Schema of a simple grammar

Schema of a simple grammar

The learning process step is achieved by a set of active experiments that stimulate a real client or server implementation using successive sequences of input symbols and analyze its responses.

In Netzob, the automata used to represent or model a communication protocol is an extended version of a Mealy automata which includes semi-stochastic transitions, contextualized and parametrized inputs and outputs. The first academic presention of this model is included in a dedicated scientific paper provided in the documentation section.

The model is inferred through a dedicated active process which consists in stimulating an implementation and to analyze its responses. In this process, we use the previously infered vocabulary to discover and to learn the grammar of the communication protocol. Each stimulation is computed following an extension of the Angluin L algorithm*.

Protocol simulation

One of our main goal is to generate realistic network traffic from undocummented protocols. Therefore, we have implemented a dedicated module that, given vocabulary and grammar models previously infered, can simulate a communication protocol between multiple bots and masters. Besides their use of the same model, each actors is independent from the others and is organized around three main stages.
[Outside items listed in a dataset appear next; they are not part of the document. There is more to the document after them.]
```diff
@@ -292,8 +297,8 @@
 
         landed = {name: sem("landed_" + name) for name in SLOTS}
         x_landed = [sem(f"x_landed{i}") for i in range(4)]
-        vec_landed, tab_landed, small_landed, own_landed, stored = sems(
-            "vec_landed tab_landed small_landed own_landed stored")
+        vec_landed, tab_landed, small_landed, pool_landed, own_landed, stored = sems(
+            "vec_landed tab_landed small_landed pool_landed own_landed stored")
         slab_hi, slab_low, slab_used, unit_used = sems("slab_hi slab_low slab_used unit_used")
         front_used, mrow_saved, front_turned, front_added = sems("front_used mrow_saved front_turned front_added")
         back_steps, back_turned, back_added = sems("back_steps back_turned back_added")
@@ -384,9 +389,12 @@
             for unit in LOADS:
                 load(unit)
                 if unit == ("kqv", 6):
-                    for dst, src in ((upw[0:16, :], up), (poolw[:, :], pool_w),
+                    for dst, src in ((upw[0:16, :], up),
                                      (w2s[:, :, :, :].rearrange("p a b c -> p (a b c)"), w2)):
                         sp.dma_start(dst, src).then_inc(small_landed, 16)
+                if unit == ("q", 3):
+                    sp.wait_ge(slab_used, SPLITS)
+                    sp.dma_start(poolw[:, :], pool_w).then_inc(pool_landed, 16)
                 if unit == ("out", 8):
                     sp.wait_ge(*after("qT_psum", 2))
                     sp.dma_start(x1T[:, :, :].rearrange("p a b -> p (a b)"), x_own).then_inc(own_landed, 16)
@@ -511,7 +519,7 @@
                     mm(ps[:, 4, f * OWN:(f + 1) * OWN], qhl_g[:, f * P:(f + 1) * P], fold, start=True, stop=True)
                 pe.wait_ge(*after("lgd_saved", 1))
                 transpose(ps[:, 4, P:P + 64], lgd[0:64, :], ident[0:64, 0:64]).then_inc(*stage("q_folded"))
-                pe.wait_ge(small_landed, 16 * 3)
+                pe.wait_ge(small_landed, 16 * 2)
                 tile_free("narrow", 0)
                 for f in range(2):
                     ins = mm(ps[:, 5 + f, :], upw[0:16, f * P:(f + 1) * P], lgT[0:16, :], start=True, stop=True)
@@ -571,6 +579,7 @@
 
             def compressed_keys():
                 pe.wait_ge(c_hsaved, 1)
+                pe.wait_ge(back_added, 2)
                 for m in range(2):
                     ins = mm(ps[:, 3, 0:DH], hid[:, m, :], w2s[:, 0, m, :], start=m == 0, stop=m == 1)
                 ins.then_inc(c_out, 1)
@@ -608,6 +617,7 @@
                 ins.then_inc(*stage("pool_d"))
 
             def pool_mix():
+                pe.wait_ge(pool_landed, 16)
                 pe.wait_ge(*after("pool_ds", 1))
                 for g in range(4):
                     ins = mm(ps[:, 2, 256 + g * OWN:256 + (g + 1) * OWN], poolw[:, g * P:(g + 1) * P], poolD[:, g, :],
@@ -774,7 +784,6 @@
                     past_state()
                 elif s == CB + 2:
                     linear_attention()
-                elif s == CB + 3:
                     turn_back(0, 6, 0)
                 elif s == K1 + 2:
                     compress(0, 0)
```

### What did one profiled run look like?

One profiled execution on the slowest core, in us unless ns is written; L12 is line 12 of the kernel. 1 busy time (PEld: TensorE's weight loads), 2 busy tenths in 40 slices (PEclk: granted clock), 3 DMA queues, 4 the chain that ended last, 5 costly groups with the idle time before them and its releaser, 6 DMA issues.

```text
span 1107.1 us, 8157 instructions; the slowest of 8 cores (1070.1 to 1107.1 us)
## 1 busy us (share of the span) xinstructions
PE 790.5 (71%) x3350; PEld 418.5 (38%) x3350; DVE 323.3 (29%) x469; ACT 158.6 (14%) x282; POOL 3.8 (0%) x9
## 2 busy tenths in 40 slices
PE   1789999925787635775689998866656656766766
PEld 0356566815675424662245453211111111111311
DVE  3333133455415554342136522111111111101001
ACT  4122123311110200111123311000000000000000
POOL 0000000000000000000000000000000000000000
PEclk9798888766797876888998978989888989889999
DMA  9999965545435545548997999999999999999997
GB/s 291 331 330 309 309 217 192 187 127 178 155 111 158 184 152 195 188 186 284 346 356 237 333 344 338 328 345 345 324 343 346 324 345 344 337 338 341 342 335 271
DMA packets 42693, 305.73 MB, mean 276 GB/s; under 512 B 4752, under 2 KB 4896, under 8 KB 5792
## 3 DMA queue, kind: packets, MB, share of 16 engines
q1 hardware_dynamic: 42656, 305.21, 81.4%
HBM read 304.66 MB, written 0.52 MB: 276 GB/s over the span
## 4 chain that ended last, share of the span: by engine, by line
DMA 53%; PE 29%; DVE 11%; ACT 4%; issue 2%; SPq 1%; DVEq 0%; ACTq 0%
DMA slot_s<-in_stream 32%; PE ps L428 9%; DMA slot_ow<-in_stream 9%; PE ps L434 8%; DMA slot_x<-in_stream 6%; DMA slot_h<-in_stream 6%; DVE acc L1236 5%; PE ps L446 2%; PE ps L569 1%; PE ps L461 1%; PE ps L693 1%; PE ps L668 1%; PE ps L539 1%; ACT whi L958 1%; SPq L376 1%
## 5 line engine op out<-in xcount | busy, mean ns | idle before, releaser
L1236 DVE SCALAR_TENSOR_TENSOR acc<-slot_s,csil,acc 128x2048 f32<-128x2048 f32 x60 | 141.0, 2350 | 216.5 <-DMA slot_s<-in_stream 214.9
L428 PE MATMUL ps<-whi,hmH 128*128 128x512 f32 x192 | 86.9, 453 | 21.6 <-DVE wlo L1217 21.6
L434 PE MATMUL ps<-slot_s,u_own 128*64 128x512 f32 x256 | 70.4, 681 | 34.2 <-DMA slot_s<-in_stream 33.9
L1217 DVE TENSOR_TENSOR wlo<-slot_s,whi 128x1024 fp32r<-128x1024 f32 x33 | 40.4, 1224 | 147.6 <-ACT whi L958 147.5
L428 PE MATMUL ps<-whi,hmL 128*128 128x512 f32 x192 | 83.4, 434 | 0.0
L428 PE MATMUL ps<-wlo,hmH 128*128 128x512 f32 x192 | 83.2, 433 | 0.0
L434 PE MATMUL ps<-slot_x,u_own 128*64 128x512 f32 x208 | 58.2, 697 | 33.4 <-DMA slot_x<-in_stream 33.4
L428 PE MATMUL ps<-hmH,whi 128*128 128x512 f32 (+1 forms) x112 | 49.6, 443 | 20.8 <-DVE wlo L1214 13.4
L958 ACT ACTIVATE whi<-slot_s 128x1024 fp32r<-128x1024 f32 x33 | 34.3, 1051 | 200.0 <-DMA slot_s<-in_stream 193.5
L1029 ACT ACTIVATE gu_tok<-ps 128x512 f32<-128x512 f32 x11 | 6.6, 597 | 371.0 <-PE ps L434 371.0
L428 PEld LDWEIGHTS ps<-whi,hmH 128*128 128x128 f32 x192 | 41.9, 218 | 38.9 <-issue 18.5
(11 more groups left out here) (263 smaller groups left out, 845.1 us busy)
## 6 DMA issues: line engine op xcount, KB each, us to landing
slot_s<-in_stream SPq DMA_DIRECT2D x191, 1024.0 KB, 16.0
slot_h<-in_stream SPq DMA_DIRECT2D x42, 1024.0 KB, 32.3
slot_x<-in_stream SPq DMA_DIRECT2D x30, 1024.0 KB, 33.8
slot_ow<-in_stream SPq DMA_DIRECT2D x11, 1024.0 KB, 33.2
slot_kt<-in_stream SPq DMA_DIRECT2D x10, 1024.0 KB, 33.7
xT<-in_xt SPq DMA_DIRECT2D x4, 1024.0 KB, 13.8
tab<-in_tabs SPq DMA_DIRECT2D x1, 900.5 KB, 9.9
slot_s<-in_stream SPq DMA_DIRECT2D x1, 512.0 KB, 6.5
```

The first stage is a dedicated library that reads and writes from the network channel. It also parses the flow in messages according to previous protocols layers. The second stage uses the vocabulary to abstract received messages into symbols and vice-versa to specialize emitted symbols into messages. A memory buffer is also available to manage dependency relations. The last stage implements the grammar model and computes which symbols must be emitted or received according to the current state and time.

Smart fuzzing with Netzob

A typical example of dynamic vulnerability analysis is the robustness tests. It can be used to reveal software programming errors which can leads to software security vulnerabilities. These tests provide an efficient and almost automated solution to easily identify and study exposed surfaces of systems. Nevertheless, to be fully efficient, the fuzzing approaches must cover the complete definition domain and combination of all the variables which exist in a protocol (IP adresses, serial numbers, size fields, payloads, message identifer, etc.). But fuzzing typical communication interface requires too many test cases due to the complex variation domains introduced by the semantic layer of a protocol. In addition to this, an efficient fuzzing should also cover the state machine of a protocol which also brings another huge set of variations. The necessary time is nearly always too high and therefore limits the efficiency of this approach.

With all these contraints, achieving robustness tests on a target is feasible only if the expert has access to a specially designed tool for the targeted protocol. Hence the emergence of a large number of tools to verify the behavior of an application on one or more communication protocols. However in the context of proprietary communications protocols for which no specifications are published, fuzzers do not provide optimal results.

Netzob helps the security evaluator by simplifying the creation of a dedicated fuzzer for a proprietary or undocumented protocol. It allows the expert to execute a semi-automated inferring process to create a model of the targeted protocol. This model can afterward be refined by the evaluator. Finally, the created model is included in the fuzzing module of Netzob which considers the vocabulary and the grammar of the protocol to generate optimized and specific test cases. Both mutation and generation are available for fuzzing.

Export protocol model

The following export formats are currently provided by Netzob:

  • XML format
  • human readable (Wireshark like)
  • Peach fuzzer export: this allows to combine efficiency of Peach Fuzzer on previously undocummented protocols.

Besides, you can write your own exporter to manipulate the inferred protocol model in your favorite tool.